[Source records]
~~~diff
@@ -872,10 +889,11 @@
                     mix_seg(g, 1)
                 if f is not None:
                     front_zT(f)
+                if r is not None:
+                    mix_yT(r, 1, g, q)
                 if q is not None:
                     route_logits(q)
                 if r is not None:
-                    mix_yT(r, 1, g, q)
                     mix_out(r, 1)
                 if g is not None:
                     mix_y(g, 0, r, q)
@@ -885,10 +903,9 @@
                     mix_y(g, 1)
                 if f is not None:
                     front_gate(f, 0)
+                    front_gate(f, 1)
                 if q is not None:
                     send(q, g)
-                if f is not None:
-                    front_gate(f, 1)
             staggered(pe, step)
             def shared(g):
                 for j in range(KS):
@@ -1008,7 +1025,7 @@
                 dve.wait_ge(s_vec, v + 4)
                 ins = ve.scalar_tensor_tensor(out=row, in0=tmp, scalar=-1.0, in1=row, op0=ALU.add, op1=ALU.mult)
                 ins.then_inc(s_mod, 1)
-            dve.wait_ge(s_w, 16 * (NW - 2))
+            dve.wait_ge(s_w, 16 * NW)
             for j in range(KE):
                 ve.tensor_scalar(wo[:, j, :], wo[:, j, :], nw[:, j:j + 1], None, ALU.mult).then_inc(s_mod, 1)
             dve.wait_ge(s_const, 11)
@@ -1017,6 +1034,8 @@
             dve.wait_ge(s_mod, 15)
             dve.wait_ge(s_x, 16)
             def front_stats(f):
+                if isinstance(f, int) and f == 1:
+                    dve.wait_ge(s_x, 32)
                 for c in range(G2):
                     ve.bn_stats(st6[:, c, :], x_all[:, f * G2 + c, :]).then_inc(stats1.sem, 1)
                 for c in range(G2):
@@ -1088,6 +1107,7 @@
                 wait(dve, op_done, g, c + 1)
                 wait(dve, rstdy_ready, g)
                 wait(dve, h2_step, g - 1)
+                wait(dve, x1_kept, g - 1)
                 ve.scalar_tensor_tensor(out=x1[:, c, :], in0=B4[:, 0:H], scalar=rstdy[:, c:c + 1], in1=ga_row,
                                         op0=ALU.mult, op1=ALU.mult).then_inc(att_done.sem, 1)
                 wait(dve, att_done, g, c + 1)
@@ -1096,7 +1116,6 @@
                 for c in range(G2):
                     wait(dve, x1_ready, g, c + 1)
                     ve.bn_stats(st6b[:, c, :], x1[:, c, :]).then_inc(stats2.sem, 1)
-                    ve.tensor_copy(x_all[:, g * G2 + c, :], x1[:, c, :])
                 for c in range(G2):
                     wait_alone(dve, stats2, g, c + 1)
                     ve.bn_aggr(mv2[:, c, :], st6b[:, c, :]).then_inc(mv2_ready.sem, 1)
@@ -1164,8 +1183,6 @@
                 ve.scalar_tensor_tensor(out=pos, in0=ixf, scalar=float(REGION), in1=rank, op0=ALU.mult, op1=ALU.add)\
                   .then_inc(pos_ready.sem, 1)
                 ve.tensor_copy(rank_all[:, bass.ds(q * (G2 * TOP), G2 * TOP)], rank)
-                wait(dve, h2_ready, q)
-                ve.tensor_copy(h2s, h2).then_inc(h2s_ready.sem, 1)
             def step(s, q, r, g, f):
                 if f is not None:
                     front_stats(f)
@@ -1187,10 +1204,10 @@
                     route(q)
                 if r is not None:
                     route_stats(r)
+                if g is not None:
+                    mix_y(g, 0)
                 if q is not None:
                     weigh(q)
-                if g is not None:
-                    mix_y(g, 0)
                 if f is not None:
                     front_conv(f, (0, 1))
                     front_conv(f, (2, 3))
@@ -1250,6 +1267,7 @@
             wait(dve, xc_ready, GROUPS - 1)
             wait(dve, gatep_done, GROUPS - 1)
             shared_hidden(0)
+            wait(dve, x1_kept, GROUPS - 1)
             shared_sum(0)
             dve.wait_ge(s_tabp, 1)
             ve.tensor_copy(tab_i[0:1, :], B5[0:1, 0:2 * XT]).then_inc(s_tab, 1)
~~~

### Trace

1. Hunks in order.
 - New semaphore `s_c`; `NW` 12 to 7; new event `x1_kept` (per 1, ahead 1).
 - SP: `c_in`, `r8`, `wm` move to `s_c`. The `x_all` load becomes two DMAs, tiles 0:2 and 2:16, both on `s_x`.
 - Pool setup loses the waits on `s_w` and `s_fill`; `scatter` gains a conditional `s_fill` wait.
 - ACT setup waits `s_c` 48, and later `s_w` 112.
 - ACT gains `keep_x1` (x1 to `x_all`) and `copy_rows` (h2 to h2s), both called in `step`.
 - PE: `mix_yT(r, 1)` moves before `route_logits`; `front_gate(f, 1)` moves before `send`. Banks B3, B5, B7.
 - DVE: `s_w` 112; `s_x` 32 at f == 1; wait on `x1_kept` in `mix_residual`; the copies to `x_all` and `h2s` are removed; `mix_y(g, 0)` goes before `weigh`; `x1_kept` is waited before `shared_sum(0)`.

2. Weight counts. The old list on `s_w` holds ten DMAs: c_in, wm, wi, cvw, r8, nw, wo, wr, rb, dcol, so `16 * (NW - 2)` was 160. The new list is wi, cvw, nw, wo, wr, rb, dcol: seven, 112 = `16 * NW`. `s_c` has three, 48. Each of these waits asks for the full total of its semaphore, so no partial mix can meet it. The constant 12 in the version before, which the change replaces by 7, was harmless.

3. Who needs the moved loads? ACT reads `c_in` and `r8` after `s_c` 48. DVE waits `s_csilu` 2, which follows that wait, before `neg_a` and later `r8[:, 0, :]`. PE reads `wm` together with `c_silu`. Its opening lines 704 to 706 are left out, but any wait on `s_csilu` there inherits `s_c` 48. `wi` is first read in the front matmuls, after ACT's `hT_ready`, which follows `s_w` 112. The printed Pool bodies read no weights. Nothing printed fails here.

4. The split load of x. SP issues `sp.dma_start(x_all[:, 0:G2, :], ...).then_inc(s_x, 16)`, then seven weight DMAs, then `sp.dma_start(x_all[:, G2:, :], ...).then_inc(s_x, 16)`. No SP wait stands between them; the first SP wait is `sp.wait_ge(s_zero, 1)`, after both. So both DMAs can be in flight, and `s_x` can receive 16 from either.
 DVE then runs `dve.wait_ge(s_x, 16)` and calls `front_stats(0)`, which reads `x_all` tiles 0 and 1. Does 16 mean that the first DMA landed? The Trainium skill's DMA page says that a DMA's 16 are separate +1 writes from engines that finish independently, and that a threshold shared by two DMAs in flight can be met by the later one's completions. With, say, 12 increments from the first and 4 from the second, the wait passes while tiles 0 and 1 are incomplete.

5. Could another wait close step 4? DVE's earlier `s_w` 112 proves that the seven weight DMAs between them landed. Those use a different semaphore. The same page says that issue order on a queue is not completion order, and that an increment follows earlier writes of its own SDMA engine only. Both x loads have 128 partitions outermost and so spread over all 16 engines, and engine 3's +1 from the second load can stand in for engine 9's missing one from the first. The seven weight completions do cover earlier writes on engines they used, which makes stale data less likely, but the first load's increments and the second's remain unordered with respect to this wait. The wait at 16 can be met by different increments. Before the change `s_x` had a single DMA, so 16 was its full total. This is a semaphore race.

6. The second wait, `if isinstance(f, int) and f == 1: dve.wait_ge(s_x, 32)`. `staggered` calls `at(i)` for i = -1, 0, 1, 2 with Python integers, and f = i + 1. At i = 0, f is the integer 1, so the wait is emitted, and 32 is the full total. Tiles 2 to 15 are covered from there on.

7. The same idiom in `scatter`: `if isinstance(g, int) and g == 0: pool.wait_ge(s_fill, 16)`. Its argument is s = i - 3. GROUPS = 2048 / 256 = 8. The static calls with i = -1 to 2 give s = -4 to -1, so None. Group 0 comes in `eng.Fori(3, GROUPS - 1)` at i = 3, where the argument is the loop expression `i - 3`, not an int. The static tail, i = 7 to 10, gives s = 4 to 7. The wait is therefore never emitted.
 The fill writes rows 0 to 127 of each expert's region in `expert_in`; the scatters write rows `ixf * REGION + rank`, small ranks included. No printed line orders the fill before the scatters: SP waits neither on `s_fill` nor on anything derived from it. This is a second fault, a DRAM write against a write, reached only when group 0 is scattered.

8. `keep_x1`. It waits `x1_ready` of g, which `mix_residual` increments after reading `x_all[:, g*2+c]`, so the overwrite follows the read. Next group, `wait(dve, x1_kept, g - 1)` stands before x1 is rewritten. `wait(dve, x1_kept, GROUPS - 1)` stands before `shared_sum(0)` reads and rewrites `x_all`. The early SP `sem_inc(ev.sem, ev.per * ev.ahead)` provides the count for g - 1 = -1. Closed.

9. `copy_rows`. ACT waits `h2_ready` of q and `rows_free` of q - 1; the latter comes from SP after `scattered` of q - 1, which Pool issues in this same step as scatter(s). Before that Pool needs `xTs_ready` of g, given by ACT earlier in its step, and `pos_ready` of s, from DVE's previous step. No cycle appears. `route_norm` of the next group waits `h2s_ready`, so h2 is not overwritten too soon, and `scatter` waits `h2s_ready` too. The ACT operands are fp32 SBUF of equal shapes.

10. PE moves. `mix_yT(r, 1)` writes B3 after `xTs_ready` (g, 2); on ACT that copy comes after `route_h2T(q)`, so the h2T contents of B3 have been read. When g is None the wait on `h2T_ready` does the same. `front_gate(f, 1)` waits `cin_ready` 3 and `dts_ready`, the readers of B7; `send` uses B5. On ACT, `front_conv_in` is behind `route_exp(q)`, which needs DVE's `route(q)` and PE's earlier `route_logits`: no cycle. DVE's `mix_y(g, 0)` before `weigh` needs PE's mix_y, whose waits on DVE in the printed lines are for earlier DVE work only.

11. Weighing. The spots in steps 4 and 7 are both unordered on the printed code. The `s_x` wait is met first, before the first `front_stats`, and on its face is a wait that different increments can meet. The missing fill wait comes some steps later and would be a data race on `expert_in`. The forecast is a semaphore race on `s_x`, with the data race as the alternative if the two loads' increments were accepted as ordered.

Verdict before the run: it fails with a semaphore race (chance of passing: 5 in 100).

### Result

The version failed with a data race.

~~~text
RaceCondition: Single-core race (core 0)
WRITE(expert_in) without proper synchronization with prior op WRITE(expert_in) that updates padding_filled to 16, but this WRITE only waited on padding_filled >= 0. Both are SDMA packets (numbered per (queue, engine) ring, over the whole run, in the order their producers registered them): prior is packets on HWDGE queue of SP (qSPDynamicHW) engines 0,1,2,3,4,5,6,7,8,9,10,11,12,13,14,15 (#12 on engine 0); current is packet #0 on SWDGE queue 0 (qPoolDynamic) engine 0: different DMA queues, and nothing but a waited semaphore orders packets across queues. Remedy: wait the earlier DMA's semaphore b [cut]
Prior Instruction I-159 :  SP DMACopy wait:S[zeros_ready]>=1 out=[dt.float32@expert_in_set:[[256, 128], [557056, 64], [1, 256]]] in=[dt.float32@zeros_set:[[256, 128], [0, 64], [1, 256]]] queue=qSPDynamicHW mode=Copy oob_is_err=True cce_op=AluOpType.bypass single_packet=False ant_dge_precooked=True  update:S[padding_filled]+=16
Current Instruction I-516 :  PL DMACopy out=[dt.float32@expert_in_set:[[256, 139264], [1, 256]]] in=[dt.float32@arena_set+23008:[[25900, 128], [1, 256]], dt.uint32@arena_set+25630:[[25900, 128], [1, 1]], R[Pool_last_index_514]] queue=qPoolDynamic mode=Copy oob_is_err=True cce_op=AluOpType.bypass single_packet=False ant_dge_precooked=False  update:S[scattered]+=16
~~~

→ **EXERCISE**: State how many lines of the records above contain "setup", with no words besides the number.

→ **TASK RESULT**: 2